— Он не придет сегодня. И завтра тоже… Но наступит время…
— Заткнись, пожалуйста. Или расскажи про своих земноводных.
— Я в них разочарован. Как выяснилось, крокодилы тоже поддаются дрессировке. Дело в том, что у них быстро вырабатываются условные…
— Стас, любовь тоже условный рефлекс? — серьезно спросила я.
— Безусловный. Это то, что есть в крови каждой отдельно взятой особи. Правильней это назвать стремлением к продолжению рода.
— Почему же тогда мы с тобой не последовали ему?
Он пожал плечами и отвернулся.
— Ты вспоминаешь когда-нибудь свою Ленку? — спросила я, когда мы пили на кухне кофе.
— Она часто приходит в зоопарк. Она просила, чтобы я нашел ей там работу.
— Заливаешь.
— Тогда зачем задавать глупые вопросы?
— Но я думала…
— Ты думала, я сделал это из-за Ленки? Эмили тоже так думала. До самой последней минуты.
— Я не имела права спрашивать об этом. Прости.
Он глянул на меня в упор.
— Прощаю. — Он подлил себе кофе. — А знаешь, если бы не я, ты бы никогда не познакомилась с Кириллиными.

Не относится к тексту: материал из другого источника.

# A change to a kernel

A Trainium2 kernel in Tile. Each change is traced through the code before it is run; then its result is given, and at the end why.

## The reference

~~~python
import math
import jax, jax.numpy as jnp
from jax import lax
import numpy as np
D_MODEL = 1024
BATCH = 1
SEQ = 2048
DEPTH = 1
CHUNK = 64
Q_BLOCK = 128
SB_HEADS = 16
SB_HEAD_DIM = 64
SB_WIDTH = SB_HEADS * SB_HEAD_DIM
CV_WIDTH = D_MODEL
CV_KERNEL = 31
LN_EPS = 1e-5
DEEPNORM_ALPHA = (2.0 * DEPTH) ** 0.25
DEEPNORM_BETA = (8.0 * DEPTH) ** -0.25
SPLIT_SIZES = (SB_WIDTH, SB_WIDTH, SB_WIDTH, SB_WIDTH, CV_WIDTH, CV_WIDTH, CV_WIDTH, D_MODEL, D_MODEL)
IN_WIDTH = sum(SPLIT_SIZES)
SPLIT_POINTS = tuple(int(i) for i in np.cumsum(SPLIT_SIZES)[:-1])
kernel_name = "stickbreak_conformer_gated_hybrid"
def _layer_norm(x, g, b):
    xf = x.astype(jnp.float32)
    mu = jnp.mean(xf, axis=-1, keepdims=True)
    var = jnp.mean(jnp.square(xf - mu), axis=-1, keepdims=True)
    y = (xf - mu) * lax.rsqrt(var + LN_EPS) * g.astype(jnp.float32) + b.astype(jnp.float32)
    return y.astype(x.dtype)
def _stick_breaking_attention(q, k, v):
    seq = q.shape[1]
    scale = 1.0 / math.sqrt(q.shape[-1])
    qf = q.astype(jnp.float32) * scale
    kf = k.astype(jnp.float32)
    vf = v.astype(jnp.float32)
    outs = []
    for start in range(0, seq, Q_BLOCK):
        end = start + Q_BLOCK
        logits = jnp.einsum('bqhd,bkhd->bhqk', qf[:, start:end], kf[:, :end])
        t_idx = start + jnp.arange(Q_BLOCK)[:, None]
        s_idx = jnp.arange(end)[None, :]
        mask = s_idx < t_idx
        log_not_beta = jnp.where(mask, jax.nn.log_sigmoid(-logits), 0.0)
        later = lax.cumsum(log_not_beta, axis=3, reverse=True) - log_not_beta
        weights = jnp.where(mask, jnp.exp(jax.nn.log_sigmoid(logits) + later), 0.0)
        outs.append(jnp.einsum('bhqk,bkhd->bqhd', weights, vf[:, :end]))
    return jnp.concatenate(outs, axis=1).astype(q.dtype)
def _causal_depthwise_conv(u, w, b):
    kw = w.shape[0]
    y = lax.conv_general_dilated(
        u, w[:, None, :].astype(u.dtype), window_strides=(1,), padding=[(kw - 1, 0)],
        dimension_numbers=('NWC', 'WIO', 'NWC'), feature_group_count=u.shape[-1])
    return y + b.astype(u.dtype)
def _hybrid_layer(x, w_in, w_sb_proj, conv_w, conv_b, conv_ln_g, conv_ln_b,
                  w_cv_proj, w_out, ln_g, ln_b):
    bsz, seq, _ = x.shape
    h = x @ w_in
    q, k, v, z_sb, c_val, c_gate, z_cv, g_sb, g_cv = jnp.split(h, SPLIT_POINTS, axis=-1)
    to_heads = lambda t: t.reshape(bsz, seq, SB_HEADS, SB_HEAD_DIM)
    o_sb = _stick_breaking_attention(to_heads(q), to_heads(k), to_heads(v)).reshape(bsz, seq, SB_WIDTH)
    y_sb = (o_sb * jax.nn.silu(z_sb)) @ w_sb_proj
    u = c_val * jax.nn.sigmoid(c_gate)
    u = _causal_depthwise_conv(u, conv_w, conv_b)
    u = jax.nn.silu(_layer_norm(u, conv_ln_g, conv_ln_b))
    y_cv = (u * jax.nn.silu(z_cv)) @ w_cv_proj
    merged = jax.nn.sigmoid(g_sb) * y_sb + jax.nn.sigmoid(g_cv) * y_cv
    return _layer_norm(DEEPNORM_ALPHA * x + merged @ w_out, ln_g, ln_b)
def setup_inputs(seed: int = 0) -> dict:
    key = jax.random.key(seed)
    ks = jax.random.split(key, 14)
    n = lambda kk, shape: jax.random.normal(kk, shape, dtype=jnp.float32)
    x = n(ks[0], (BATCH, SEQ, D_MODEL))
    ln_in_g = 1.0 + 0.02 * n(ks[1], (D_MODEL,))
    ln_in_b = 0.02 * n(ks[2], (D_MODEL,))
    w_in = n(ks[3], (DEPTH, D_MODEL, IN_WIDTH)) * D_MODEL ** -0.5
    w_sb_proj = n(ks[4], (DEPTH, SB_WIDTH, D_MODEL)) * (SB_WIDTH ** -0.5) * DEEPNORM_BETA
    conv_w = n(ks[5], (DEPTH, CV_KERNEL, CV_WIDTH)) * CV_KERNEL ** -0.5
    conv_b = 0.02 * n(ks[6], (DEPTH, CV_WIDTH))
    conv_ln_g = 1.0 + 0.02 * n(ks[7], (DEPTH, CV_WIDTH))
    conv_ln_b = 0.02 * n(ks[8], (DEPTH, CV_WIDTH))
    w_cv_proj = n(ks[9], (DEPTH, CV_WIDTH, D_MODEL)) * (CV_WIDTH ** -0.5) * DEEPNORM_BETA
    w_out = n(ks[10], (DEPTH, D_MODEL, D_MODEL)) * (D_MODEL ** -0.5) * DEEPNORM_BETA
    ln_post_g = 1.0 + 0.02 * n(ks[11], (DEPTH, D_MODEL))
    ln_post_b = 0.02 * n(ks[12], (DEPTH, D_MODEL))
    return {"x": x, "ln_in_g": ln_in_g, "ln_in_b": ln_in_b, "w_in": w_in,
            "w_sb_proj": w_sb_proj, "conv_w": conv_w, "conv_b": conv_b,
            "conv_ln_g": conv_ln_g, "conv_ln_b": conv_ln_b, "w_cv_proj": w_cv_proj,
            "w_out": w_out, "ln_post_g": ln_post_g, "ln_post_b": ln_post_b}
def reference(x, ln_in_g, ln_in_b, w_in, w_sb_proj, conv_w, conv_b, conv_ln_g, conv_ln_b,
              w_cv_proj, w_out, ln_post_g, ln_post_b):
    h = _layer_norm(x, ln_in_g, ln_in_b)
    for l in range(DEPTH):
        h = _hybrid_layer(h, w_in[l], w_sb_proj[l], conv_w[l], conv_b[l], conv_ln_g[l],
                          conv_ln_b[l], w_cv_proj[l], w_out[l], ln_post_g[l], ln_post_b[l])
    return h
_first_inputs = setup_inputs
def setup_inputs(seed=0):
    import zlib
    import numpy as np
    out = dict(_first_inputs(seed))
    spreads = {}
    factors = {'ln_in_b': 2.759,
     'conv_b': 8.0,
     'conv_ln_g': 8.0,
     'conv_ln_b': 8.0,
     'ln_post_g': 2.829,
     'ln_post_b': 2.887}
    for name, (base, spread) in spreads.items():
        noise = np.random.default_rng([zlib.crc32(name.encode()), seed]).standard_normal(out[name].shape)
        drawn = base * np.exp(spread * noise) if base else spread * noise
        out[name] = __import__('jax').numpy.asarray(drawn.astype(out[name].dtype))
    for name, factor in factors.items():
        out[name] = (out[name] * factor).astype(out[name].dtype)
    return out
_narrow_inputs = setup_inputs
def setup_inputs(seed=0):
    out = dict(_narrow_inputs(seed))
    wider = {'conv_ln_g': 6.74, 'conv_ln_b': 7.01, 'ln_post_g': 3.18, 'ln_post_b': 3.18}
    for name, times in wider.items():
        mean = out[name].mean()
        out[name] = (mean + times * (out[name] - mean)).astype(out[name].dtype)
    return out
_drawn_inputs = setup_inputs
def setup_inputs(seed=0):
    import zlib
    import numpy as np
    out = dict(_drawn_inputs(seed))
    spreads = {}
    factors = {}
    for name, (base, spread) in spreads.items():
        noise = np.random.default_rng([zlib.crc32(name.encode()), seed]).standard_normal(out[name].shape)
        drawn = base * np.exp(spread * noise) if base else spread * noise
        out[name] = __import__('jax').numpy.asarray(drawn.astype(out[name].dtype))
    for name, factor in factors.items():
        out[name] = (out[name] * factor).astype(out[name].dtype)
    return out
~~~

Это была сущая правда. Стас занимался в биологическом кружке, который посещал время от времени Саша. Это Стас подсказал, чтобы меня отдали в ту школу, где учился Саша.
— Я думал, он всерьез интересуется биологией, — неожиданно изрек Стас. — А он никогда ничем всерьез не интересовался.
— Можно подумать, ты интересовался, — ехидно заметила я.
— Да. Но мне помешали осуществить задуманное. Правда, я ни о чем не жалею.
— Что помешало?
— Моя глупая любовь. С безусловными рефлексами совладать невозможно.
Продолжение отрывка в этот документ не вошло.